Congress entertained no such intention. What did that body mean, then, by saying that the act should apply to claims located during the seven and one-half years prior to the date of its passage? Simply this: That, as to such locations, the calendar year should also be the period for performing the annual labor; and the statute must be construed, in cases like this, to operate as an extension and not as an abridgement of the locator's time. It must be held to have given appellee until the thirty-first day of December, 1880, to perform the labor, which, without the statute, he was required to do upon the property by the eighth day of June preceding.

It follows, therefore, that on the twelfth day of June, 1880, the property was not subject to re-location; and that the attempted relocation thereof by appellant was void.

The judgment is affirmed.

PACKER V. PEOPLE.

October Term, 1885.

MURDER REPEAL OF LAW PRESCRIBING PUNISHMENT.-Where the law authorizing and prescribing the punishment for murder is repealed, without a saving clause, after a murder has been committed, a conviction therefor cannot be had under a law subsequently enacted. THE SAME CONCLUSION OF INDICTMENT -An indictment for murder, which concludes that the killing was done "against the peace and dignity of the people of the state of Colorado," will not be quashed although it is shown by the indictment that the crime was committed when Colorado was a territory.

THE SAME-MANSLAUGHTER INCLUDED IN MURDER. -Manslaughter is an included offense in the crime and charge of murder, and is sufficiently charged and covered by a good indictment for murder.

THE SAME VOID CONVICTION ONCE IN JEOPARDY.-If a defendant is convicted of murder, in a proceeding, wherein the court was without jurisdiction to try him for that crime, he has not been once in jeopardy, and may subsequently be tried for manslaughter.

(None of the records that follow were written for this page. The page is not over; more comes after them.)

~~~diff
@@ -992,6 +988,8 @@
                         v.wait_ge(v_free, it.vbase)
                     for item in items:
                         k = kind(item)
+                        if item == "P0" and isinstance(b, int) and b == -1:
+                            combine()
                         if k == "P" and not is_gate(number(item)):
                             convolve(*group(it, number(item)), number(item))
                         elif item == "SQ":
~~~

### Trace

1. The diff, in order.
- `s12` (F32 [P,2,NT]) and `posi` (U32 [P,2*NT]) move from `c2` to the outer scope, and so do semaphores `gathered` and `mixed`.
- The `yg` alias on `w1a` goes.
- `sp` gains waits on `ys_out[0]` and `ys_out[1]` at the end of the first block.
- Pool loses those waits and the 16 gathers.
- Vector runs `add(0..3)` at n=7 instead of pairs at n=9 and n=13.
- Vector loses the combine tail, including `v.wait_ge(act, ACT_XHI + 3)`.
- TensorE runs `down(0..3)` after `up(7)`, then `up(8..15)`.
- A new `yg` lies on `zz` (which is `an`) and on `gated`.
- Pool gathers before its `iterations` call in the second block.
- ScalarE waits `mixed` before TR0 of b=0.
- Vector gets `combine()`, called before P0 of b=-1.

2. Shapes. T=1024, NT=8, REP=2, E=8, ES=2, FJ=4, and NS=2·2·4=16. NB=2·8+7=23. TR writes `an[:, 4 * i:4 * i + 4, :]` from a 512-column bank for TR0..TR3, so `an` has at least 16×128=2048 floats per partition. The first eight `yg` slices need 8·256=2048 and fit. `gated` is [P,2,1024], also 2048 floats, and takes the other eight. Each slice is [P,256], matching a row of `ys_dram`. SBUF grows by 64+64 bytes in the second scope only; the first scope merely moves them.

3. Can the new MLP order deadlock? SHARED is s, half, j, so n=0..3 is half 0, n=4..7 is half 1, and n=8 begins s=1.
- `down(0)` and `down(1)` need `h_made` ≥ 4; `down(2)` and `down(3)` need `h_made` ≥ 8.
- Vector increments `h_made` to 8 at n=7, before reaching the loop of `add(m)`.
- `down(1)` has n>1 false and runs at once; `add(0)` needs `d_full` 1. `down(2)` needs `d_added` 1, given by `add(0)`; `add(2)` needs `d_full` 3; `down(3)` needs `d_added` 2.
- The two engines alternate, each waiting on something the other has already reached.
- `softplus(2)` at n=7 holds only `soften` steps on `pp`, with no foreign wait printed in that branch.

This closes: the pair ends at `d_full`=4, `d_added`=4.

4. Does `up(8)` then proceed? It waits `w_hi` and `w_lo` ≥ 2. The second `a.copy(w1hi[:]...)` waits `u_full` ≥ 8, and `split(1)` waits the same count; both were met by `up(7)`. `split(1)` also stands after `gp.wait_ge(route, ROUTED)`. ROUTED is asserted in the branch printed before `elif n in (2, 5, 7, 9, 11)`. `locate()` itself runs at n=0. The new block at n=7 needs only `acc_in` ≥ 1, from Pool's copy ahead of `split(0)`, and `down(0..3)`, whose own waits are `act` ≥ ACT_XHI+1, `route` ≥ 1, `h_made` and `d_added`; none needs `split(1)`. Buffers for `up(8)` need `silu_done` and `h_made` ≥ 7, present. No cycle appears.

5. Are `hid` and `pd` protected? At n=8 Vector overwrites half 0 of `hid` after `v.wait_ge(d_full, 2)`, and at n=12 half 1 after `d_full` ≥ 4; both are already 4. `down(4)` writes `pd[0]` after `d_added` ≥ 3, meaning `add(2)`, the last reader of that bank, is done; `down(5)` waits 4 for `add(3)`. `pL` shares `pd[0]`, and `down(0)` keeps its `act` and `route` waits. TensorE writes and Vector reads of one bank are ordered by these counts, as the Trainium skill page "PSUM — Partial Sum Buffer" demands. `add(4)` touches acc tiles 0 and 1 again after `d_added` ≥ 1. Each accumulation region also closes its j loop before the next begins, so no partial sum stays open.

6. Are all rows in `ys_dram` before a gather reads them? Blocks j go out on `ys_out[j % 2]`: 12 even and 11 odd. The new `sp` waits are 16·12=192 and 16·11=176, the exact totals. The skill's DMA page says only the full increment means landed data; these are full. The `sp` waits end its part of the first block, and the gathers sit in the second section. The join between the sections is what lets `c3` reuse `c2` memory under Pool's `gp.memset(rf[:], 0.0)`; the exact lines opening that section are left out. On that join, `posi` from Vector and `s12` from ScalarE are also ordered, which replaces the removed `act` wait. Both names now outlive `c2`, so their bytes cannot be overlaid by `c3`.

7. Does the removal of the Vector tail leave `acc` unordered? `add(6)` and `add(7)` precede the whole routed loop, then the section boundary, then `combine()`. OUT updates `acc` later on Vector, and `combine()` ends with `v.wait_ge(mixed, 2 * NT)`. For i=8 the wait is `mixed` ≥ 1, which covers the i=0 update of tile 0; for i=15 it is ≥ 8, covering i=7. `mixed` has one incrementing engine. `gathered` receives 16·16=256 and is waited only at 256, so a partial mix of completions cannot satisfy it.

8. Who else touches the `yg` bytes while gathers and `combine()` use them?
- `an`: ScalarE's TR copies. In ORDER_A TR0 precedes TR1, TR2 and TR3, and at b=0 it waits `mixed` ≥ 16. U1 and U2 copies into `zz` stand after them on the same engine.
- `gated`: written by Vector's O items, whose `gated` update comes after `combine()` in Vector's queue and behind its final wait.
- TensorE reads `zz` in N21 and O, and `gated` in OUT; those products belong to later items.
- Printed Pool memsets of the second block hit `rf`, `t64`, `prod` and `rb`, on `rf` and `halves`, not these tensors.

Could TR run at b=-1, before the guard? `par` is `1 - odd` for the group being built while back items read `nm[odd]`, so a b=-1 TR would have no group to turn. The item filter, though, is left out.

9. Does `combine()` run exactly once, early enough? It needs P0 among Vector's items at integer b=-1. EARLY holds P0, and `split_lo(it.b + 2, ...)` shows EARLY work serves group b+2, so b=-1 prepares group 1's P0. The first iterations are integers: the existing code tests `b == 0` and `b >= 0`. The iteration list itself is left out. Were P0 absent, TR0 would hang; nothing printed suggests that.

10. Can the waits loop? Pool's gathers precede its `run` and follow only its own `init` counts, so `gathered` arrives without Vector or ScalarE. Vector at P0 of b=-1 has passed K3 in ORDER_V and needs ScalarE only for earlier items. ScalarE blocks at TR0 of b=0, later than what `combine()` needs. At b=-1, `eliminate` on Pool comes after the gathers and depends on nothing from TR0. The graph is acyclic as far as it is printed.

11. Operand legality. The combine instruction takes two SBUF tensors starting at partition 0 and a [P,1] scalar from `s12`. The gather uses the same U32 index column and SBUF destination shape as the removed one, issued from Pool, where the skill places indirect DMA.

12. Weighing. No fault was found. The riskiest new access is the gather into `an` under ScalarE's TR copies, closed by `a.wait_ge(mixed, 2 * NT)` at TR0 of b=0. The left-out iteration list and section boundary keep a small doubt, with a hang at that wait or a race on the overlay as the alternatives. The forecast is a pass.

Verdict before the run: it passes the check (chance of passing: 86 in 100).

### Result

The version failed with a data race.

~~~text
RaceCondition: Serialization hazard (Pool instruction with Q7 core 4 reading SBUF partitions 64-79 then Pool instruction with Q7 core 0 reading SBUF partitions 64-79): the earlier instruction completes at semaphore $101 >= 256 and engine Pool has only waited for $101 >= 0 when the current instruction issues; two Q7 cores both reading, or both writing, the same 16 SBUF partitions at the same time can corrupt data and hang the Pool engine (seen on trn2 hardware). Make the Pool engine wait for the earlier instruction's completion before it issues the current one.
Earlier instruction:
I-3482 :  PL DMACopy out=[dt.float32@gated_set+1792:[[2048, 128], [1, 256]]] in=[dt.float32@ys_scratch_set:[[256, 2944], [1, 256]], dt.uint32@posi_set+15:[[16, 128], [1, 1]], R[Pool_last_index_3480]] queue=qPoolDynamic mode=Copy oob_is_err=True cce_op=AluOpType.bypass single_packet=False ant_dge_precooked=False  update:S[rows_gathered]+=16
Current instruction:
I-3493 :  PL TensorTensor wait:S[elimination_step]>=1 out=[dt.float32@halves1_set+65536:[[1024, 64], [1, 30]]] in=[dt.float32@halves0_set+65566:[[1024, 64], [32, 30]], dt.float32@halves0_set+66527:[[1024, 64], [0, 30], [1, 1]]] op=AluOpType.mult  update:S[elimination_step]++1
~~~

A REPEAL OF LAWS PRESCRIBING THE PUNISHMENT FOR MURDER is not a repeal of laws affecting the crime of manslaughter.

ERROR to the district court of Hinsdale county. The opinion states the facts.

Haines & Brown, for the plaintiff in error.

1. H. Thomas, attorney general, for the defendant in error.

BECK, C. J. The plaintiff in error, Alfred Packer, was indicted, tried and convicted at the April term, 1883, of the district court of Hinsdale county for the murder of one Israel Swan.

The indictment charges that said murder was committed by the prisoner in Hinsdale county, on the first day of March, 1874, said Hinsdale county then being in the territory of Colorado, but at the time of the trial in the state of Colorado.

The jury returned a verdict of guilty as charged in the indictment, and that the killing was premeditated.

Motions for new trial and in arrest of judgment were made, and overruled by the court below. The prisoner was then sentenced to be executed; whereupon, a writ of error was sued out of this court, and made to operate as a supersedeas so as to stay the execution of the sentence until we could review the proceedings on error.

The case has been argued and submitted, and we proceed briefly to pass upon such questions as appear to demand attention.

Several errors have been assigned, but counsel for prisoner say, in their brief filed in the cause, that the only errors relied upon in this court, are those which question the validity of the indictment; and that it will be unnecessary to refer to others, inasmuch as the case will have to be reversed under the rule established in the case of Garvey v. People, 6 Col., 559.

We agree with counsel for the prisoner, that the judgment must be reversed. The sections of the criminal code which authorized and prescribed the punishment for murder were repealed by the legislature without a saving clause, after the crime was committed, and before the conviction now complained of. This point was raised and carefully considered in the Garvey case, and we have no reason for changing the views there expressed. The motions for new trial and in arrest of judgment should have been allowed. Going back, however, to the indictment, we think the court ruled correctly in denying the motion to quash it. That pleading appears to have been correct in form and substance.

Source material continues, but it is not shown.